This is where it's still fun, and not a business, when you're doing it for yourself. You can be as flexible as you want, so don't get hung up on things. I've got 4 holes that share two pins, and 2 holes that share tee pads.  Fairways cross each other, and some shots are downright ridiculous with the number of trees in the way.  But it's for us, and it's for fun.  Make sure you something fun for you and your family!  But if your intent is to bring strangers onto the property to play it, have a real designer do it.

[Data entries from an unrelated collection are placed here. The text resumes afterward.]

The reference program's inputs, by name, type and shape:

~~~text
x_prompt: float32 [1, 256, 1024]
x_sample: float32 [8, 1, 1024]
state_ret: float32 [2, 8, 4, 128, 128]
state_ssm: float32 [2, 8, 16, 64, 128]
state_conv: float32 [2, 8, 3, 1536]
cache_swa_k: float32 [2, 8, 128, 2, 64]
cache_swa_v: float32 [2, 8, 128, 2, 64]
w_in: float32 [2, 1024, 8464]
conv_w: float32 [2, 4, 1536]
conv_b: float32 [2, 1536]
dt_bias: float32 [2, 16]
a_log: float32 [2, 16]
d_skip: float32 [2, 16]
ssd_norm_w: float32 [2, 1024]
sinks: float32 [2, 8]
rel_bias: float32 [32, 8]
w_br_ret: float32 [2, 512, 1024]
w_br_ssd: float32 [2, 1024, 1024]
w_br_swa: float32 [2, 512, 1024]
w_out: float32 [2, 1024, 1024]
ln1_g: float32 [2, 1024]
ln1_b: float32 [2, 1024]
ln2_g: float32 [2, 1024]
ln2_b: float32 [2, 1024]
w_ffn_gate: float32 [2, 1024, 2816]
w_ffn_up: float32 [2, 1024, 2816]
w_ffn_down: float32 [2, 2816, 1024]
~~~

Here are a few things I would recommend when building your own course...

 

  1. Scout your own land even if you know it well.  Look for old growth, look for eratics or other cool geological stuff you can integrate, look for views.
     
  2. Do one routing, then do a similar routing but in reverse, then another that's totally different, and do that one in reverse.  Do that 10 times, and be OK with tossing out your favourite hole if you have to.  But go through the time to look at your property in different ways, because once you start cutting, you're in for a pound.
     
  3. Plan on 3 cuts, but flag first, don't just go around with a saw and play it by ear.  After you've flagged you'll see more of what your lines look like.  From there you can adjust left here, right there, just keep in mind how discs actually fly (not just the way you through them, flights are math and geometry) and try to design around that. First cut will be the smallest stuff, you'll want it thinned out anyway, this will help you see the line even better.  Make any adjustments. Do your second cut of the medium stuff, but think about tree health, lifespan, etc. when selecting which ones stay and which ones go. Then you can do your final cut after any last adjustments. 
     
  4. Do a bit of thinning or limbing just off your fairways to make it easier to fetch discs.  Limbing low stuff will also help the trees focus their energy on their growth and their canopy.
     
  5. Do some fun stuff, make custom signage, fashion some tee pads, add some statues of gnomes or gremlins or something crazy, make it yours.
     
  6. Enjoy the fruits of your labour, crack a cold one, and go play. Repeat as necessary.

 

 

I'm always willing to answer questions so if I haven't answered it here, reach out and I'll do what I can!

Kevin.

 
 
Want to give disc golf a try before you decide if it's right for your property?  We'd be more than happy to meet you for a round at a local course, or find you someone from a club in your area to play with!
 
Fluent Disc Sport is headquartered in beautiful Huntsville (Muskoka), Ontario, Canada which is quickly becomming one of the premiere Disc Golf Travel Destinations in the world!  We provide professional disc golf course design, assessment, renovation and related services, as well as disc golf course equipment and supplies throughout North America!  Our project team is ready and able to work with you to help your Disc Golf Course reach its highest potential, Contact Us today and let us walk you through it!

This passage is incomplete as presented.